United States District Court, D. Colorado

September 24, 2018

NATALIE CARRADO, individually and as a surviving heir of Cheri Marie Jolin; BRITTANY JOLIN, individually and as a surviving heir of Cheri Marie Jolin; ALEXANDER NEMERS, individually and as a surviving heir of Cheri Marie Jolin; and the ESTATE OF CHERI MARIE JOLIN, by and through the heirs of decedent Cheri Marie Jolin, Plaintiffs,
v.
DAIMLER AG, a foreign corporation; MERCEDES-BENZ USA, LLC, a Delaware corporation; PENSKE AUTOMOTIVE GROUP, INC., a Delaware corporation; and JOHN DOE NOS. 1-40, Defendants.

          ORDER GRANTING IN PART DEFENDANTS' MOTIONS TO DISMISS

          William J. Martínez United States District Judge.

         The Estate of Cheri Marie Jolin and heirs to the estate, Natalie Carrado, Brittany Jolin, and Alexander Nemers (together, “Plaintiffs”), bring this action against Defendants Daimler AG (“Daimler”) and Mercedes-Benz USA (“MBUSA”) (together, “Mercedes” or “Defendants”).
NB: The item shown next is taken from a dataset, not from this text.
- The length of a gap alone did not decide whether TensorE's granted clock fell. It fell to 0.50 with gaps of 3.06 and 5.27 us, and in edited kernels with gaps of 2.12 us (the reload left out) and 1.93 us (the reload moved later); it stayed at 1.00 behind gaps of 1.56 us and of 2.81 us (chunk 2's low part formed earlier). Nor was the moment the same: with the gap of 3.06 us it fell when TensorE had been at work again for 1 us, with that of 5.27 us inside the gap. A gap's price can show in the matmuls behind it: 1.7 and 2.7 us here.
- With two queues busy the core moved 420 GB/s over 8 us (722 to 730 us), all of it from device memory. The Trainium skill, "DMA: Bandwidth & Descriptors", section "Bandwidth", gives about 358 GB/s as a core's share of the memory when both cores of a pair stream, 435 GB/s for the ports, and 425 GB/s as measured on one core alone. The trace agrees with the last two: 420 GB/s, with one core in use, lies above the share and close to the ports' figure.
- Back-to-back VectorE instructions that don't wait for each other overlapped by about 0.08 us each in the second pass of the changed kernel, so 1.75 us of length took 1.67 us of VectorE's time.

This action arises out of a collision between Cheri Marie Jolin's Smart ForTwo vehicle (the “Smart”)-allegedly designed, manufactured, and sold by Mercedes-and a Ford F-150 pickup truck, which resulted in Cheri Marie Jolin's death. (ECF No. 6 ¶¶ 22, 25.) Plaintiffs bring this wrongful death and survival action against Defendants alleging strict liability (id. ¶¶ 28-35); negligence (id. ¶¶ 36-56); breach of warranty (id. ¶¶ 57-68), and violations of the Colorado Consumer Protection Act (“CCPA”), Colorado Revised Statutes §§ 6-1-101 et seq. (id. at ¶¶ 106-125).
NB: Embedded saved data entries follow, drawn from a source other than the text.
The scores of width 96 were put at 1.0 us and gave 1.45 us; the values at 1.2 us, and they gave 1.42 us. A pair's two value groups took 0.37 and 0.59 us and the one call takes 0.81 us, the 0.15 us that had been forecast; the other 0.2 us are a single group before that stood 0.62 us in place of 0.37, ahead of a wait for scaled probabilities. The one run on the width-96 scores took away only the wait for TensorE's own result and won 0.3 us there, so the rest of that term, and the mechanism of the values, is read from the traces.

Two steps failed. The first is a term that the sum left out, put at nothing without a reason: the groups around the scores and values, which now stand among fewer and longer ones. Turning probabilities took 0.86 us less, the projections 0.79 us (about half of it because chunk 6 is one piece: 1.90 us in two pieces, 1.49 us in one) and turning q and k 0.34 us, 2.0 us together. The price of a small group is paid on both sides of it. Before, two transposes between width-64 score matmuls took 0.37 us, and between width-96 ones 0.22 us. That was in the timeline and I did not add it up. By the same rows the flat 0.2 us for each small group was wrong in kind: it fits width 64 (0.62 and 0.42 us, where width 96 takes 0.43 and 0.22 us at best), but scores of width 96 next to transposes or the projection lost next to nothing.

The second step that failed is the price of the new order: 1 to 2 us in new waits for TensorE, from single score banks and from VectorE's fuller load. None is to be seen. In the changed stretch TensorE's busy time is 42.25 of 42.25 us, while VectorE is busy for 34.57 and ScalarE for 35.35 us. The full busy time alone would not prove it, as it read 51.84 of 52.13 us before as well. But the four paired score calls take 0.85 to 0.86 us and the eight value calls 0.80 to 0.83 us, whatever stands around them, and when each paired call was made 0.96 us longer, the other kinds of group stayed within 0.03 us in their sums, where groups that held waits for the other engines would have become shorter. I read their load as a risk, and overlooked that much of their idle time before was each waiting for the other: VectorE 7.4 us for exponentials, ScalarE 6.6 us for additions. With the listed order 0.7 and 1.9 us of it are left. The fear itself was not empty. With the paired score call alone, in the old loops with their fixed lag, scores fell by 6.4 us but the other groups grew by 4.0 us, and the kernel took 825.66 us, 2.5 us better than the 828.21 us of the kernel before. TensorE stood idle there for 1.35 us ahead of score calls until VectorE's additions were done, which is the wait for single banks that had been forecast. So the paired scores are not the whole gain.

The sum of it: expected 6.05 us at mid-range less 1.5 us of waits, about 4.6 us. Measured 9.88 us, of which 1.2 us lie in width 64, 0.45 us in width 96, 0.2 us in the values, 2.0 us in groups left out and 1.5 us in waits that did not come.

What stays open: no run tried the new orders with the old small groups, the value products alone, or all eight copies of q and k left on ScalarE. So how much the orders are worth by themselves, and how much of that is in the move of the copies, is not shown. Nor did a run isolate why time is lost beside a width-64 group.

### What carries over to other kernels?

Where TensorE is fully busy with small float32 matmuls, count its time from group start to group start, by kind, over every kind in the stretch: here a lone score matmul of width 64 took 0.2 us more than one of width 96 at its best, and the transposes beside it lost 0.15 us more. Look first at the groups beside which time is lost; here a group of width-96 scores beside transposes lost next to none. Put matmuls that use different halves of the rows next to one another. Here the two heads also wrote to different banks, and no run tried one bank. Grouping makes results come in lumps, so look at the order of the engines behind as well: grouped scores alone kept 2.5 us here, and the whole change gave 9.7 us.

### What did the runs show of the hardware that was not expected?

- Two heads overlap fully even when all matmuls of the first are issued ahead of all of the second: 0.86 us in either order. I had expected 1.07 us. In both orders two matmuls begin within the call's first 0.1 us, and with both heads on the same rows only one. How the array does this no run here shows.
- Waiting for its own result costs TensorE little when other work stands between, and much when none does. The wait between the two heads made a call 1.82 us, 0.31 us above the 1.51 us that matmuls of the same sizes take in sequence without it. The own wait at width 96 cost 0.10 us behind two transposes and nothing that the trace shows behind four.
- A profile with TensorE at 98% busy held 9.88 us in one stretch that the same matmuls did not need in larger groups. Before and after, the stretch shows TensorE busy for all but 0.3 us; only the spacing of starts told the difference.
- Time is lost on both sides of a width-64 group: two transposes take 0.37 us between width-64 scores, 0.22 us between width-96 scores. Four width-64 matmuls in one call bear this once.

         Currently before the Court are MBUSA's Motion to Dismiss (ECF No. 31) and Daimler's “Amended Motion to Dismiss Pursuant to Rule 12(b)(6) and Joinder to MBUSA's Rule 12(b)(6) Motion to Dismiss” (ECF No. 77) (together, the “Motion”). Though the Defendants filed separate motions, they make the same arguments: (1) Plaintiffs impermissibly rely on “group pleading” and fail to allege facts showing each individual defendant's alleged wrongdoing; (2) Plaintiffs do not allege any facts, much less facts with the particularity required by Federal Rule of Civil Procedure 9(b), that would form the basis for a CCPA claim; and (3) Plaintiffs fail to allege facts showing any warranties made, much less breached. (ECF No. 31; ECF No. 77.) For the reasons discussed below, the Court agrees that Plaintiffs have not alleged facts with sufficient particularity to support a CCPA claim or alleged any warranties made or breached. The Court thus dismisses these claims without prejudice, and denies the remainder of Defendants' Motion.

         I. BACKGROUND

         A. Factual Background

         The following allegations are taken from the Complaint. (ECF No. 6.) The Court assumes these allegations to be true for purposes of this motion.

         On September 28, 2015, Cheri Marie Jolin (“decedent”) was driving her 2008 Smart (VIN WMEEJ31X78K207941) northbound on Interstate 25 near Greenwood Village, Colorado. (Id. ¶ 22.) At the time, decedent was wearing her seatbelt with lap belt and shoulder harness. (Id.) Near mile marker 199.1, traffic began to slow and the Smart was rear ended by a Ford F-150. (Id. ¶ 23.) Plaintiffs allege that in the car accident, the Smart's driver's seat, seating system, driver's safety restraint system, and structure failed, resulting in the decedent's death. (Id. ¶ 24.)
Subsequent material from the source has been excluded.